The answer to this question can be explained by the table above depicting the difference between the examinee’s subjective impression of a question (I know it!) and the actual objective result (correct or incorrect). Quadrant “A” indicates a question where the correct answer was selected and the examinee believed he/she knew the answer.  This was a “right answer” selected for the “right reason”. While this type of question feels satisfying, it is essentially a waste of time for the examinee preparing for a high-stakes exam. Because the amount of material is so great, and time so limited, spending time on quadrant “A” should be minimized. Many poor test takers spend too much time focusing on this quadrant, at the expense of a more efficient strategy, because it feels good to get practice questions right.

Quadrants “B” and “D” are also of limited value to test takers, especially if the preparation time is limited. (Author’s note: preparation time will always feel limited.) An examinee is unlikely to sufficiently address large knowledge gaps if an exam is imminent. Investing time in quadrants B and D is relatively low-yield.  (Note: If sufficient lead time exists, there are excellent strategies to address both quadrants.  A blog post specifically addressing these quadrants is available HERE.)

That leaves quadrant “C”.  This is where the money is.

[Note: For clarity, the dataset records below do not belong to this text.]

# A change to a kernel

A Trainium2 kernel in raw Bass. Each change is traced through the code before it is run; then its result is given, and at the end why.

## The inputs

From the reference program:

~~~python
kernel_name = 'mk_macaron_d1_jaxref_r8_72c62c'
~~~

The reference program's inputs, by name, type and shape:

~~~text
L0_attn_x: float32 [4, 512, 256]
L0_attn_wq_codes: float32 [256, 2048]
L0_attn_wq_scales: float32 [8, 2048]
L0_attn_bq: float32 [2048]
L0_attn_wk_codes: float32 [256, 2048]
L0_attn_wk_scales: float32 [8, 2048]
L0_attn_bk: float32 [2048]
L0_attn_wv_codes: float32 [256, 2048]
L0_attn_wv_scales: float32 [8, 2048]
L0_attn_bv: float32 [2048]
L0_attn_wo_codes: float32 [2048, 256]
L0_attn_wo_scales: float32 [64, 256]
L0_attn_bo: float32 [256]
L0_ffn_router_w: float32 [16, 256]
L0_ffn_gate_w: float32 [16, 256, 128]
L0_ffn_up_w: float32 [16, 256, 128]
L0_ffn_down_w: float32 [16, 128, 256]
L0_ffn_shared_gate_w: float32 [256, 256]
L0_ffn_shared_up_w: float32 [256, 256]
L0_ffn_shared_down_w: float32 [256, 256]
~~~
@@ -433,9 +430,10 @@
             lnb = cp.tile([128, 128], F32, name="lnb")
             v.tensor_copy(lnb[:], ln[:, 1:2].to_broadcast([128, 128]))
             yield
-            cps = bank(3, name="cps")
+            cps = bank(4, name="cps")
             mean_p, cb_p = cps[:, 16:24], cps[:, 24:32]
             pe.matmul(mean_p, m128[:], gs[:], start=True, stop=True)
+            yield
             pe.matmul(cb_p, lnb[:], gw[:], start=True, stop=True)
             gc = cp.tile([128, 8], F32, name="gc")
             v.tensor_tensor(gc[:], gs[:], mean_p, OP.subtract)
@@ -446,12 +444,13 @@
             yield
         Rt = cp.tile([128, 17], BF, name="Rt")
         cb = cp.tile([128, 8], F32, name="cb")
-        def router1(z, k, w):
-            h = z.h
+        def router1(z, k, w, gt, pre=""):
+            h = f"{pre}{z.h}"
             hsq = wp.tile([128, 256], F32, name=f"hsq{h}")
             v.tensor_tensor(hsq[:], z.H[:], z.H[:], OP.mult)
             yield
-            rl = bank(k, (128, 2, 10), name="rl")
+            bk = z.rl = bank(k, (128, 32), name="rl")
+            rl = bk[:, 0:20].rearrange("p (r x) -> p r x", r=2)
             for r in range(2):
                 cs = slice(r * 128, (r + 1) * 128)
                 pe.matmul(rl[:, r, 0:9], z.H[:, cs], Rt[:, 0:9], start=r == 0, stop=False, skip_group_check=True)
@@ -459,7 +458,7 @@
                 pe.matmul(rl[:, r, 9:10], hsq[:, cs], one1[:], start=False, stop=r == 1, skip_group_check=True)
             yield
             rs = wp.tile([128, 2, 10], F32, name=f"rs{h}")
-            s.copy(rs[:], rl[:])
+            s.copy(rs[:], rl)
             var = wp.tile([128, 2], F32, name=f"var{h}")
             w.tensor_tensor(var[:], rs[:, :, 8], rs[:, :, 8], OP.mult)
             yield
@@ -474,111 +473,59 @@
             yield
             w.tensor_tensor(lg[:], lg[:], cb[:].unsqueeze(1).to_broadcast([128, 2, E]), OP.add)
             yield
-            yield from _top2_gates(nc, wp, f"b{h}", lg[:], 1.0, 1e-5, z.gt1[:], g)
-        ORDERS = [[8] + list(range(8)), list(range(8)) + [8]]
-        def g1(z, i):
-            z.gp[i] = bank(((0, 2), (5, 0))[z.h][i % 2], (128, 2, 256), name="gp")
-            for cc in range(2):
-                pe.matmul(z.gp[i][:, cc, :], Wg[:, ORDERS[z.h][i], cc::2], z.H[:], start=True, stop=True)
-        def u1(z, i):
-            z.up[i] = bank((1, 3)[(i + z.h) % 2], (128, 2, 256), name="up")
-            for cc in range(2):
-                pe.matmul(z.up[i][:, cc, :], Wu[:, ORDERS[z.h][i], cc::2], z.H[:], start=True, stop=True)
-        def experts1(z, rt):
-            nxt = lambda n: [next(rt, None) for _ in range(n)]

Questions that examinees believe they got right and in fact got wrong should be the primary area of focus when using practice questions. Given that most practice banks have thousands of questions, examinees should be able to find numerous questions that fall into quadrant C. This content is familiar to the examinee but somehow an incorrect answer was selected. These questions are worthy of deep exploration.  What went wrong? Addressing issues in this quadrant produces the most immediate and longstanding benefit. Quadrant C maximizes your return (score) on investment (time).

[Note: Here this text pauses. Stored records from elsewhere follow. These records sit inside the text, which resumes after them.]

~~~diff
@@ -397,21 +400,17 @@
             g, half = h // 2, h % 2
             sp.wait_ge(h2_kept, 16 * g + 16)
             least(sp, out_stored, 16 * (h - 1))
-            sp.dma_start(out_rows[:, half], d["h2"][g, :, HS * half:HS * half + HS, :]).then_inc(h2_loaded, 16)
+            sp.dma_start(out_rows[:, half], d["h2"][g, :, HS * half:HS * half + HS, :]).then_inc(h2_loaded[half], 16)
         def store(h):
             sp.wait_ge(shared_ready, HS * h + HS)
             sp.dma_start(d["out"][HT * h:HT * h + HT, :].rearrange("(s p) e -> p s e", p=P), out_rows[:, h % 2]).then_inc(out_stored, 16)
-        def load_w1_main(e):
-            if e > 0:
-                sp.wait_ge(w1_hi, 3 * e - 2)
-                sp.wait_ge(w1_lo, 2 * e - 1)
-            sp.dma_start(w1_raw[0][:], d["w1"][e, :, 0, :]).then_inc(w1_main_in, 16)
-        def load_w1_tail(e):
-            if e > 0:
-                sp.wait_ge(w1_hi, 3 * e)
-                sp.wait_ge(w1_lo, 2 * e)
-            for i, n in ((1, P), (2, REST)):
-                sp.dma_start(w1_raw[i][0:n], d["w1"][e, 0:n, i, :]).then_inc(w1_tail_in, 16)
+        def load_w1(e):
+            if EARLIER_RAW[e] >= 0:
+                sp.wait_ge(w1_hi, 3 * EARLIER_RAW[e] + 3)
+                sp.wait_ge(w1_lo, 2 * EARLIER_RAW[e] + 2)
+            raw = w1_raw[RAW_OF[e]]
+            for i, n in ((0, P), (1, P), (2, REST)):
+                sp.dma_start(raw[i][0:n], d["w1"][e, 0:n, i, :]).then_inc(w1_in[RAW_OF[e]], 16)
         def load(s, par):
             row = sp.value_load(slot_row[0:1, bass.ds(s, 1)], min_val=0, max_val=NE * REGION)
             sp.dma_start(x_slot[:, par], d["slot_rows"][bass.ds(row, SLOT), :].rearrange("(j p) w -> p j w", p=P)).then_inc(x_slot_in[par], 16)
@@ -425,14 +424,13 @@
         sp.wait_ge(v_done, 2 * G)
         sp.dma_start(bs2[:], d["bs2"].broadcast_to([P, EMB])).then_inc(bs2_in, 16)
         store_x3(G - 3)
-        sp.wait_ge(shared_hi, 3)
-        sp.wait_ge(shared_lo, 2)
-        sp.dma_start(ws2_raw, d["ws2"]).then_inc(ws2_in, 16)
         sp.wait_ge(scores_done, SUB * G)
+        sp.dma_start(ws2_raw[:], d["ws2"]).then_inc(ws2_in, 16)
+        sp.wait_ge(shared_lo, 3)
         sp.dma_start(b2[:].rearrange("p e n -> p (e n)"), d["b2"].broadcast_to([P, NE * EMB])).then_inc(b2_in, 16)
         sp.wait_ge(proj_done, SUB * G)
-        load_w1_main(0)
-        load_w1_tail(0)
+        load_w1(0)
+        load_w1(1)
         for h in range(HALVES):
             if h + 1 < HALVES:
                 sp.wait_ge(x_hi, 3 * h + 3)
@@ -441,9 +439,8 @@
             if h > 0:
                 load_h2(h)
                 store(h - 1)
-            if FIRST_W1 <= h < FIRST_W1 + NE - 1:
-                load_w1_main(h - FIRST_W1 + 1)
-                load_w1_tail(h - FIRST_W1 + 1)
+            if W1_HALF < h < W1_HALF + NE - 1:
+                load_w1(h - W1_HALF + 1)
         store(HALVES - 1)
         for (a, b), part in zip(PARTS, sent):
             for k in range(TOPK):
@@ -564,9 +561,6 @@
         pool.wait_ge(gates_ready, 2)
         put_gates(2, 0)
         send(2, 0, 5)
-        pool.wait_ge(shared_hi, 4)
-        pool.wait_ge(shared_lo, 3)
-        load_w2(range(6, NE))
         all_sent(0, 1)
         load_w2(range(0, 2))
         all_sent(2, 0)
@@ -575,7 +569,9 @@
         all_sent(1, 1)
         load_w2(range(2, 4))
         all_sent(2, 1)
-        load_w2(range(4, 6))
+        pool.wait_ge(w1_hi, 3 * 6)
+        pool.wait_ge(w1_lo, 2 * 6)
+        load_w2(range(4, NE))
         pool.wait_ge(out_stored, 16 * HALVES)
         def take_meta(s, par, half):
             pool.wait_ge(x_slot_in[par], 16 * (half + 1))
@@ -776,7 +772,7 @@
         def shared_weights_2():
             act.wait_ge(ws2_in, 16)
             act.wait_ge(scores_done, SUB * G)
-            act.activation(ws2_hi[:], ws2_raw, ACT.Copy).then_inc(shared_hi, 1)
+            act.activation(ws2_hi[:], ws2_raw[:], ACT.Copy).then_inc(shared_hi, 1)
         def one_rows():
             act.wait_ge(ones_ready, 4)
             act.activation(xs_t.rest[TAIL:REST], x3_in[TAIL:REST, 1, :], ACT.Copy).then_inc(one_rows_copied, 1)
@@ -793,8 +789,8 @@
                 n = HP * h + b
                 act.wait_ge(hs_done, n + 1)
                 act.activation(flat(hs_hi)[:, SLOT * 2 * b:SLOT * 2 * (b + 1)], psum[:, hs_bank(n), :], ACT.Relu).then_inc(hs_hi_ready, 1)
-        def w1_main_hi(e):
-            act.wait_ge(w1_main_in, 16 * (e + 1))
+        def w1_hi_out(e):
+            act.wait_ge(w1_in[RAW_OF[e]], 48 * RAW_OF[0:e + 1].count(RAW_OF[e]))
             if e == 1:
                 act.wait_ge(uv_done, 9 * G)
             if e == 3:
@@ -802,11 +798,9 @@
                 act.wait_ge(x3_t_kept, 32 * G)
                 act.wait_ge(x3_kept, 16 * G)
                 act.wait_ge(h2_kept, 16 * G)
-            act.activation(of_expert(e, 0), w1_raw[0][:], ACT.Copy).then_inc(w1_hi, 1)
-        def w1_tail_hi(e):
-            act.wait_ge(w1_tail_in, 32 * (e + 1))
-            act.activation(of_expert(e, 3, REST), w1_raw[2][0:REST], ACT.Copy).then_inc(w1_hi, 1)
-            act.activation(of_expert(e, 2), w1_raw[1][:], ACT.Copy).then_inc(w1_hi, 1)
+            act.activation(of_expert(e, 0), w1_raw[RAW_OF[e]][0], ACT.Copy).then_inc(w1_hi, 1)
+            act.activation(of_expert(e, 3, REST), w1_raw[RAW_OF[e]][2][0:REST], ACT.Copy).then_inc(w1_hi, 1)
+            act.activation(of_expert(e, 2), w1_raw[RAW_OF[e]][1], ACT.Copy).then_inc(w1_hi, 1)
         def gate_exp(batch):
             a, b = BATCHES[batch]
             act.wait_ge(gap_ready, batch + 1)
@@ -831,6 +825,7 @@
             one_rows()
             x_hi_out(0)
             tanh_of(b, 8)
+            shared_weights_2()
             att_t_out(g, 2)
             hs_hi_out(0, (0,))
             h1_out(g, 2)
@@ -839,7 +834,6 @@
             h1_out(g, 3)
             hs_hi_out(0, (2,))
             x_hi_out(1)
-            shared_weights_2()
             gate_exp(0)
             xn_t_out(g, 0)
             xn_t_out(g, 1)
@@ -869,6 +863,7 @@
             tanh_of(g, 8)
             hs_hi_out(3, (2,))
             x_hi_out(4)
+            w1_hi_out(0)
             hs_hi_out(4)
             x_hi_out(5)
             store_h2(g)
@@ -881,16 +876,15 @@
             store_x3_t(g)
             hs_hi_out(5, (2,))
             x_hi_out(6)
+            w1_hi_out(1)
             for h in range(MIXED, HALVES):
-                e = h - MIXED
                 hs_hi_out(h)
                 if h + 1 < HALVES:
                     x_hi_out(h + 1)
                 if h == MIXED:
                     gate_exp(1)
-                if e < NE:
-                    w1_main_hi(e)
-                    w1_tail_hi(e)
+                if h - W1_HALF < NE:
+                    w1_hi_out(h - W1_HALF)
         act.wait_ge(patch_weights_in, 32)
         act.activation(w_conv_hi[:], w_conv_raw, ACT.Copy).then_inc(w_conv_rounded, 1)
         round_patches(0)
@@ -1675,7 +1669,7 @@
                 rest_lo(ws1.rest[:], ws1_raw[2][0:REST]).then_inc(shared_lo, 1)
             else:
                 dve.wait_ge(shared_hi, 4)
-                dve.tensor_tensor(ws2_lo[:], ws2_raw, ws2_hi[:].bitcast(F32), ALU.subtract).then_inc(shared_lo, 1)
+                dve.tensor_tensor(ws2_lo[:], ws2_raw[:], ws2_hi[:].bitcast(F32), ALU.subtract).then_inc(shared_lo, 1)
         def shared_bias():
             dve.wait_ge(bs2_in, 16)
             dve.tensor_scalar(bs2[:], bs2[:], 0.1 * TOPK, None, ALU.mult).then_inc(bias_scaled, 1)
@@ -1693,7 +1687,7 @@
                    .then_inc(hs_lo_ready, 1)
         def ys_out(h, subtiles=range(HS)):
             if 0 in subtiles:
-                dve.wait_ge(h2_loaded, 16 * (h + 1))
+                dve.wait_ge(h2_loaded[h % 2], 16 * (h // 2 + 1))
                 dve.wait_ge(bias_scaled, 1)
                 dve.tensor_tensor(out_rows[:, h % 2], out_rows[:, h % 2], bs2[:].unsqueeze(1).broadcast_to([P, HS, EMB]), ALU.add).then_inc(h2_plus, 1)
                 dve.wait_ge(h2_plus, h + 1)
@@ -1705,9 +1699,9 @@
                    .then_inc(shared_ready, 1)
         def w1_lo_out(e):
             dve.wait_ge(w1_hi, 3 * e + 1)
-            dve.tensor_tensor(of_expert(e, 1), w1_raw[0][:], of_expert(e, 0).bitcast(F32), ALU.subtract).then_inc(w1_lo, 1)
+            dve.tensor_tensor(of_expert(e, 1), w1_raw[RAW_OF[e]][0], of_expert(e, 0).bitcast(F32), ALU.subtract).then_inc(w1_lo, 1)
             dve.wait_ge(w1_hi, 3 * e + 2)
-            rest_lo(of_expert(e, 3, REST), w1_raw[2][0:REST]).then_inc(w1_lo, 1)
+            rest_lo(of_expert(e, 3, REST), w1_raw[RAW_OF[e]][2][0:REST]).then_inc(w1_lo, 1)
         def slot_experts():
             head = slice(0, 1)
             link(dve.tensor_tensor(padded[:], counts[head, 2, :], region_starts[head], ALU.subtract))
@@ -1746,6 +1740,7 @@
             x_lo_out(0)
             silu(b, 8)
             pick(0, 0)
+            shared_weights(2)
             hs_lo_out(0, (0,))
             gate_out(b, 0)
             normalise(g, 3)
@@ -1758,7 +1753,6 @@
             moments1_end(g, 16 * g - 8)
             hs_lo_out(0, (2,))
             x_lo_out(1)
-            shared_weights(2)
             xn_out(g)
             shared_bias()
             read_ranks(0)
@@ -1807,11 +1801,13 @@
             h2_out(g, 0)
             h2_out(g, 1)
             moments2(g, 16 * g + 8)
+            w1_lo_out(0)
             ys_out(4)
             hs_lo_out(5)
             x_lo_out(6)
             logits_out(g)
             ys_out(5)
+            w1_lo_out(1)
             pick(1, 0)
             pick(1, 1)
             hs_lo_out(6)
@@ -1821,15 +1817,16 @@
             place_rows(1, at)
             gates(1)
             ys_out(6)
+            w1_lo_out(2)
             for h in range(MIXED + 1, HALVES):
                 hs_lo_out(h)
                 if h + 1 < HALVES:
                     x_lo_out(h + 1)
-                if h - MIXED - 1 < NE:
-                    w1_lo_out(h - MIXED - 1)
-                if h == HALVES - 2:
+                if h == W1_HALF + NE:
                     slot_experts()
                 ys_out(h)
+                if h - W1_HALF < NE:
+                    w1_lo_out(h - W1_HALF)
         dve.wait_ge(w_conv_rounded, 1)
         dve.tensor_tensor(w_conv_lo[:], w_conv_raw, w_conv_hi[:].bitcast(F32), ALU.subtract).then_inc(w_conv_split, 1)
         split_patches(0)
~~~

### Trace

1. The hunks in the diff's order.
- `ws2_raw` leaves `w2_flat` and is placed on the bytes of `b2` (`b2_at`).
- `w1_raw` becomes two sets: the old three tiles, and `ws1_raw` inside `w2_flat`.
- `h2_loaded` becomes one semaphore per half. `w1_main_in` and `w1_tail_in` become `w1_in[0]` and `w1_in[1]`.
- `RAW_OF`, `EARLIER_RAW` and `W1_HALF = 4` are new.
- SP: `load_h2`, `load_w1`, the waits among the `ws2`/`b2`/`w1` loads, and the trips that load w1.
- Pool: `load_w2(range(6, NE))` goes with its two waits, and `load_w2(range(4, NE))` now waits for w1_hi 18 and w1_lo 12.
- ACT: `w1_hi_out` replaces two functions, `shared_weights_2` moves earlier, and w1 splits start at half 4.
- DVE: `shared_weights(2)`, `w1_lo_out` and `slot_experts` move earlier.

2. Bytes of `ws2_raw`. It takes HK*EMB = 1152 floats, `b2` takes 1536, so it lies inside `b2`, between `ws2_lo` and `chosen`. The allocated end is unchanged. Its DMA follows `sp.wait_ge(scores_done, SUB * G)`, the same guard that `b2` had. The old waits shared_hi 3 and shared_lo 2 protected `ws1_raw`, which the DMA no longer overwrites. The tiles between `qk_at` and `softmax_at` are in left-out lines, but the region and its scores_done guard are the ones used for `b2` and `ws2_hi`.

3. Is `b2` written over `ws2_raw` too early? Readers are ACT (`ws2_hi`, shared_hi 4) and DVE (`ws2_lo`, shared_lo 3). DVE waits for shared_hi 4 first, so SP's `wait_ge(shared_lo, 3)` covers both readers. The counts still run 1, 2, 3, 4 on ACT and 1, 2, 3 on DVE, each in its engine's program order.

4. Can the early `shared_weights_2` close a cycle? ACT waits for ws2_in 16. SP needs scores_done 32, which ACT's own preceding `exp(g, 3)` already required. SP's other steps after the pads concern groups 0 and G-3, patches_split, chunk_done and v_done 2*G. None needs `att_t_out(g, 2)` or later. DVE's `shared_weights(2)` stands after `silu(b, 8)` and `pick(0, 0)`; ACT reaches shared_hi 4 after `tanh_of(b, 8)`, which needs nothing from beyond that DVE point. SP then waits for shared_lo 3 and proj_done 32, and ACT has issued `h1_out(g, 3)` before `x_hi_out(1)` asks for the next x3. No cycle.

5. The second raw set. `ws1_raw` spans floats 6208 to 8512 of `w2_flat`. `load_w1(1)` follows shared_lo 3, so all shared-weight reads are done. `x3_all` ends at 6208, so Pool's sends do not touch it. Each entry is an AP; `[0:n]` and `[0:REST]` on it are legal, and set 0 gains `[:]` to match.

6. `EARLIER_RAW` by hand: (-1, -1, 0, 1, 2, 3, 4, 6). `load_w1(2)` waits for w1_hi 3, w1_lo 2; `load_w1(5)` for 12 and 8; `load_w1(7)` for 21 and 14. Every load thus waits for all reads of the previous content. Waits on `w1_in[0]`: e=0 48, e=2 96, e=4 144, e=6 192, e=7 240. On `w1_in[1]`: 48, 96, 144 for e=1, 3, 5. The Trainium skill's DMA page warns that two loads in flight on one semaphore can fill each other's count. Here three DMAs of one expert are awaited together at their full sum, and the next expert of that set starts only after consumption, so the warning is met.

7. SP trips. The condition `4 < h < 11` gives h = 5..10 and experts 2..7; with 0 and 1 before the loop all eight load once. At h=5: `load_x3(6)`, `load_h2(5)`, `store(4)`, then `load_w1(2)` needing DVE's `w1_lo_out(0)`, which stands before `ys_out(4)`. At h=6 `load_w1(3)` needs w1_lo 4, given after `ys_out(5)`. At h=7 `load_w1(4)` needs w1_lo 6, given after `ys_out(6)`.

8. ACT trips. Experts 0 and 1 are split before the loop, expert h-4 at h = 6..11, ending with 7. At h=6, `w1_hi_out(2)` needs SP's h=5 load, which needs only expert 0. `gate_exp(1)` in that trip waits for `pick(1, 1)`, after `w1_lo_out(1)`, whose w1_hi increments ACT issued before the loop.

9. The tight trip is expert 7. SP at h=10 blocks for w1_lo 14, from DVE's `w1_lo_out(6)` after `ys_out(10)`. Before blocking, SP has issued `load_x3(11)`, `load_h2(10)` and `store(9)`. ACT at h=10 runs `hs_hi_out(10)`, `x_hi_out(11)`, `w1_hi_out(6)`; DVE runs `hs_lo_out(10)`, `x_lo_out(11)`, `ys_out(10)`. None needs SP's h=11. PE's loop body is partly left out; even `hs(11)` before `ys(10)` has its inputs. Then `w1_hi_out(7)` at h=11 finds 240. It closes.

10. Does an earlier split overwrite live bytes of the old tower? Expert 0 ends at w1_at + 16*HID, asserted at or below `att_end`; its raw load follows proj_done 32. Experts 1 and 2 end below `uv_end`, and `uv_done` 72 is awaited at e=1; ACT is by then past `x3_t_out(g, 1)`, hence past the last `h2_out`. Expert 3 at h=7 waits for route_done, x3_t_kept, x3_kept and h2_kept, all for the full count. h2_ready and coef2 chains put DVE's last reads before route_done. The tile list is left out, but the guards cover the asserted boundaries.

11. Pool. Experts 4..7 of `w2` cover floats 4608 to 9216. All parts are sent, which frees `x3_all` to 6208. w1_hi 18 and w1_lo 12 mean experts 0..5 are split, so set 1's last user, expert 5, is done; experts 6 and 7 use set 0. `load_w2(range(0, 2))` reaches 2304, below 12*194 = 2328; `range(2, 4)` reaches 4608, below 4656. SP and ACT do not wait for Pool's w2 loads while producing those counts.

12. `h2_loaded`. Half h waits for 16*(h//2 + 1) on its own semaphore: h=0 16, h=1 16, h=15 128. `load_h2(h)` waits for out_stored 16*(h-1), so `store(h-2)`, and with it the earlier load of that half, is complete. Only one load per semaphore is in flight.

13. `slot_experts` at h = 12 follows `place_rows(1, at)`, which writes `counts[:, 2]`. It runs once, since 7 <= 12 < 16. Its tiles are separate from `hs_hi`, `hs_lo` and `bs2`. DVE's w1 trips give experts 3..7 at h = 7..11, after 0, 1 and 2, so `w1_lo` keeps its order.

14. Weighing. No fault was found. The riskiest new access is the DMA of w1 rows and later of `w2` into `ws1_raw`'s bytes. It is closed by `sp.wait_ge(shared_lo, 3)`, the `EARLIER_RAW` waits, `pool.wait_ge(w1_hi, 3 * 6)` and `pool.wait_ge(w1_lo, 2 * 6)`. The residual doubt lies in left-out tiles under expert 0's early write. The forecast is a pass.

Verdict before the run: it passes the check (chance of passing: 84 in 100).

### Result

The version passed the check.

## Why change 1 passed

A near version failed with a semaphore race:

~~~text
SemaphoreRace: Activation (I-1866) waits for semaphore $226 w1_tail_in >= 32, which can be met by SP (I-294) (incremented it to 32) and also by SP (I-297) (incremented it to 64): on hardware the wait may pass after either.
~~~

Simply memorizing questions that exist in a question bank is falling directly into a well-laid trap. Test writers can easily write question stems that look deceptively similar to questions in popular test banks. This twist can throw off test takers who have simply seen questions without understanding the content. If you think test writers are above subscribing to test banks stop kidding yourself. Like an academic version of spy-versus-spy, those writing questions are obsessively trying to stay one step ahead of the newest question bank to ensure the exam generated will create a meaningful distribution.  Multiple choice exams are a full-contact sport. Focusing on quadrant C is an effective and efficient way to prepare for battle.